Is it possible that there’s a synchronisation deadlock ? The tablets try to synchronize mulitple program stage instances but linked to the same tracked entity instance ?
or does the user have too much “trackentityinstances” ?
the “updates” and “inserts” of trackedentityinstance seem to last way too long and seem to deadlock
I’ve tcpdumped the network and extracted the body with wireshark,
I’m now able to reproduce that on my server with a curl (without the mobile app).
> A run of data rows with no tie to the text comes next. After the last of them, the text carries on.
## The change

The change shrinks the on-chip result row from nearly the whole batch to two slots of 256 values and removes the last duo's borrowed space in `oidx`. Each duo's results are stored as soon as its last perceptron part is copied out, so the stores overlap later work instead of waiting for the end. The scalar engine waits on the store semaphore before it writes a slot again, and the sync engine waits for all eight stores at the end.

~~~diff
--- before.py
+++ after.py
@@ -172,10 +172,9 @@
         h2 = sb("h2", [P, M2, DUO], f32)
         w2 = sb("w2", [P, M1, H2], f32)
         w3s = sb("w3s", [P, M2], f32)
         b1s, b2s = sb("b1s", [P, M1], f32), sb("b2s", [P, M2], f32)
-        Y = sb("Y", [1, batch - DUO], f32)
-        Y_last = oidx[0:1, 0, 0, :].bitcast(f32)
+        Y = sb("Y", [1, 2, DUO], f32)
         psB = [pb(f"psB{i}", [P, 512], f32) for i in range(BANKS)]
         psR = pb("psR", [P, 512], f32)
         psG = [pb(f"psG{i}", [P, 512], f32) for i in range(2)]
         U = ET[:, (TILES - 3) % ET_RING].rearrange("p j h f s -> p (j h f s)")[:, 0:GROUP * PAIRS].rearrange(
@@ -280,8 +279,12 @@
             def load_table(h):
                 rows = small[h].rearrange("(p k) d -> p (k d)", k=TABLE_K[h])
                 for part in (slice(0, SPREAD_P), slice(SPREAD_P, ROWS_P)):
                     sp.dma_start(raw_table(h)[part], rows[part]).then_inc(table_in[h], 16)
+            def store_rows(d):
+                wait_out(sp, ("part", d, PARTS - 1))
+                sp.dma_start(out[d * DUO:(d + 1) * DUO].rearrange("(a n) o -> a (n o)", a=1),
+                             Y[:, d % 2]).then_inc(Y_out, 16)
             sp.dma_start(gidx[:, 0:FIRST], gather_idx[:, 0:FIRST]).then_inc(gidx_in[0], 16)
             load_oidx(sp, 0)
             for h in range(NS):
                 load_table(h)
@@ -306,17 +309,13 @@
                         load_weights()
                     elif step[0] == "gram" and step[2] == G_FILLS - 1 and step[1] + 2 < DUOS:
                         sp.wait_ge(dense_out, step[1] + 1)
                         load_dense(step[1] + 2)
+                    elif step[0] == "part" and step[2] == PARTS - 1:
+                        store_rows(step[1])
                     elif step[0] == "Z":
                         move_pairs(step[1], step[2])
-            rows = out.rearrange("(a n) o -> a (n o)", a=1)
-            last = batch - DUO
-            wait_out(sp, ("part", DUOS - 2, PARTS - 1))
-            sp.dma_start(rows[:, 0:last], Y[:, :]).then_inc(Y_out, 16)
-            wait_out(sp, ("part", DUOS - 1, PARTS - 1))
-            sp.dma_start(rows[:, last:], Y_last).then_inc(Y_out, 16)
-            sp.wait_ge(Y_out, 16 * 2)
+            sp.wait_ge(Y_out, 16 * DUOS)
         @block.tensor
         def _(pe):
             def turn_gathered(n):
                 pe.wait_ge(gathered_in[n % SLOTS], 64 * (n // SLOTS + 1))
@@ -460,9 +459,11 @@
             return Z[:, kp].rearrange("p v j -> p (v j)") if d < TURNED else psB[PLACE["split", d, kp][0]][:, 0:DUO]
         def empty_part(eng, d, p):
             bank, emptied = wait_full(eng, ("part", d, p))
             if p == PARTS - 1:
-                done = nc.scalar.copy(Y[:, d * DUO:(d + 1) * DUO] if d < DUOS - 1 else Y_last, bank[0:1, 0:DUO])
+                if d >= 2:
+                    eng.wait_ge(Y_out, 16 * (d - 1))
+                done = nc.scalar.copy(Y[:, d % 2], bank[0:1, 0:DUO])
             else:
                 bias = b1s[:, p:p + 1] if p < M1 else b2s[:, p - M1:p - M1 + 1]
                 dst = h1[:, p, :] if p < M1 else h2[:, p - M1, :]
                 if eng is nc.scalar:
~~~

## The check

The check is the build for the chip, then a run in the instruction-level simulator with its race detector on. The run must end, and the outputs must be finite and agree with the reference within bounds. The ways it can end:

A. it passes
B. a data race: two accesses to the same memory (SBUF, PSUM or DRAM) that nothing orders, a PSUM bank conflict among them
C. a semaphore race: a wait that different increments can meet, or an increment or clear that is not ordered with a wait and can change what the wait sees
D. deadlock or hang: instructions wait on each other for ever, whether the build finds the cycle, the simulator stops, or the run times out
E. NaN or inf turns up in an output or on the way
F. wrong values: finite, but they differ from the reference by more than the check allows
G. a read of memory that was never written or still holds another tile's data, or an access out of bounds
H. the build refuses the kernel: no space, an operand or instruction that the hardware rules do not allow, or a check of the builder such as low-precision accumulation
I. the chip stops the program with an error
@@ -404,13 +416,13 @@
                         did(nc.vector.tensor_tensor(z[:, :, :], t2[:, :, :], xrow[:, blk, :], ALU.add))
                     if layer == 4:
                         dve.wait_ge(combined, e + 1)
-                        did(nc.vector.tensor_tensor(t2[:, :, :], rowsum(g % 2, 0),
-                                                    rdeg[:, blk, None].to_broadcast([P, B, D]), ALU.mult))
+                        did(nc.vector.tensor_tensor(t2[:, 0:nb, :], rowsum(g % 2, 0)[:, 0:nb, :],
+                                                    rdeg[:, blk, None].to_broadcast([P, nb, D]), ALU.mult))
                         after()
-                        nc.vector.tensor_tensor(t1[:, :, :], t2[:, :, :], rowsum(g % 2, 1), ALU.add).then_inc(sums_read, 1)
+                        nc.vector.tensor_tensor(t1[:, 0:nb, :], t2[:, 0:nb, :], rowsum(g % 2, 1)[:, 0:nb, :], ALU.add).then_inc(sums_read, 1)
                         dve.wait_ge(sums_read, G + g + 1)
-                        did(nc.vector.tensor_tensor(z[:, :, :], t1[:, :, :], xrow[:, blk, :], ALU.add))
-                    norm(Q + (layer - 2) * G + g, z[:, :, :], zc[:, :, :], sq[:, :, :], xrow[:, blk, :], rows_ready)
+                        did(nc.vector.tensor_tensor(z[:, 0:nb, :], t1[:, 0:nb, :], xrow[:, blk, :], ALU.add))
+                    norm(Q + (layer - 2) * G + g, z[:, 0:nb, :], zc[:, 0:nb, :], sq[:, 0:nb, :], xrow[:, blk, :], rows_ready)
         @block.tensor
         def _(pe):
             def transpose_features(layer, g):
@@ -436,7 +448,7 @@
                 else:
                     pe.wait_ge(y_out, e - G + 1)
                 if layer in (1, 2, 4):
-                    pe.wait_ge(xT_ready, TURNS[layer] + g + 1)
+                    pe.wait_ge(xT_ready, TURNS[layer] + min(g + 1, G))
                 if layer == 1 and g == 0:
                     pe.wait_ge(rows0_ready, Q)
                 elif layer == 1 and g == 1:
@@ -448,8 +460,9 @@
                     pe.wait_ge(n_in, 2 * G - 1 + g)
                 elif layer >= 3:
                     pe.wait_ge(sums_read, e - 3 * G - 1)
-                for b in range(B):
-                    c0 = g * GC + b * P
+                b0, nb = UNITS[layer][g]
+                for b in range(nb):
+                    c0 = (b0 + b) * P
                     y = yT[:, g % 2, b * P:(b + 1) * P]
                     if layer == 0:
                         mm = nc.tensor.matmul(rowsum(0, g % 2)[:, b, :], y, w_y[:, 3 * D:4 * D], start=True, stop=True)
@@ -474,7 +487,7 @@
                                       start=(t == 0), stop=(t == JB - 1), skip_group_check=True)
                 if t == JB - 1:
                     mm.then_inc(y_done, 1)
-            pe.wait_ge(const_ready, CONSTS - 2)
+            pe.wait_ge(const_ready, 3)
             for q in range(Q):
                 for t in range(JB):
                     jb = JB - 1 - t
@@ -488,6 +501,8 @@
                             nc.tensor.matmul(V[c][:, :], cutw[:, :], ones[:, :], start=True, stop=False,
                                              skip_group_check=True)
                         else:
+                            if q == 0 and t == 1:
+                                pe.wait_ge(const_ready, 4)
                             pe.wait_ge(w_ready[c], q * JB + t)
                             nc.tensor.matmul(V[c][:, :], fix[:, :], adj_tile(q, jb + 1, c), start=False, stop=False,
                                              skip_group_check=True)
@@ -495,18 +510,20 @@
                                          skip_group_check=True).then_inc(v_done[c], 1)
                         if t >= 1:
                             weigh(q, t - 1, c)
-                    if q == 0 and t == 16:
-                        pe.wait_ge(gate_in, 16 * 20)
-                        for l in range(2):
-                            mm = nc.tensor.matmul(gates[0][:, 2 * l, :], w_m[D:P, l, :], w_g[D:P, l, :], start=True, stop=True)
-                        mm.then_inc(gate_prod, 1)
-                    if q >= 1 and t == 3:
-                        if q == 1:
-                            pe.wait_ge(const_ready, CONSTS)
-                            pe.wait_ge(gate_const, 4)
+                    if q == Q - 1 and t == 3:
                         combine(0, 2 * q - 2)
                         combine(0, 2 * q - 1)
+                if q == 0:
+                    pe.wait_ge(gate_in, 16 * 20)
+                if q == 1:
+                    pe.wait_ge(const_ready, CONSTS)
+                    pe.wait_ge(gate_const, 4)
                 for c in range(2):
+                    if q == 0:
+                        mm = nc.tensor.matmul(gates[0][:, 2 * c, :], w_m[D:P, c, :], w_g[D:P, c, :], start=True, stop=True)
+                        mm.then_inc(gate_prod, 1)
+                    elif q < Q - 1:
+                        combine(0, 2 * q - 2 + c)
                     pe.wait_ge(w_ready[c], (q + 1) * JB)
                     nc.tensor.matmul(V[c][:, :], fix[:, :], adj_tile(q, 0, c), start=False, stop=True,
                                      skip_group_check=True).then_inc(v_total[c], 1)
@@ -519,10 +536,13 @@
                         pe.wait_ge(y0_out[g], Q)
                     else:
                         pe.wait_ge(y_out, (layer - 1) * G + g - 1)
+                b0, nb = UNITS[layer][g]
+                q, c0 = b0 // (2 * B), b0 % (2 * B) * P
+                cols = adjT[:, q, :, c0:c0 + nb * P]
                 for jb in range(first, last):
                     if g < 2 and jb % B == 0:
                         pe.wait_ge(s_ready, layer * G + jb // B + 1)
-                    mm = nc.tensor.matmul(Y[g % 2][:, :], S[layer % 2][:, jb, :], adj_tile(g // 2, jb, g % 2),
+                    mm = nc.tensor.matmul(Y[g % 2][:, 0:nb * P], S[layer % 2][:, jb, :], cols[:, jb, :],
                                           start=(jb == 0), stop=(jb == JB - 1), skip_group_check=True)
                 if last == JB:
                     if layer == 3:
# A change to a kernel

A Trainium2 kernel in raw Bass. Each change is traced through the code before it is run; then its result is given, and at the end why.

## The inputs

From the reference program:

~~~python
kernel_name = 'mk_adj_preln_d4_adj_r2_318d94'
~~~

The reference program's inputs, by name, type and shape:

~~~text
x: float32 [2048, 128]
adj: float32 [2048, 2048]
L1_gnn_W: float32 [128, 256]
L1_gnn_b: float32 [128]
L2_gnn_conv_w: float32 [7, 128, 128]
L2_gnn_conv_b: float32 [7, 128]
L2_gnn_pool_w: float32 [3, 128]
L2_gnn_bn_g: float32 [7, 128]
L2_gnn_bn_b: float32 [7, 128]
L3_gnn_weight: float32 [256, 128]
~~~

The payload “looks” trivial in number of instances :
14 trackedEntityInstances
14 enrollment
135 events (so around 10 per entity)
As the nginx logs suggest the request get a http 504 timeout.
The command is run enough you get the symptom where dhis2 looks dead.
I don’t see the dead lock now, but tons of sql running, so assume the “post” ended up in a previous curl. So dhis2 do a lot of select to verify the data matches and conclude nothing should be updated.
but not reaching to that conclusion within 1 minute.
So the user receive “synchronisation” didn’t work but dhis2 is continuing the report… press again “synchronise”… and so on and kills the server or deadlock them self.
does someone can share their numbers ?
what is the biggest tracker ?
should users really be limited to one orgunit to keep this performant ?
does upgrading dhis2 will save the project ?
We’ve tracked this down to the java side doing too much, my hypothesis is that it opens a db transaction but never closes it because it can’t finish on the java side quick enough and just gets swamped with requests and db locks.
We’ve “fixed” this by upgrading our server to have more CPU available, which seems to help a lot, but this will not scale endlessly.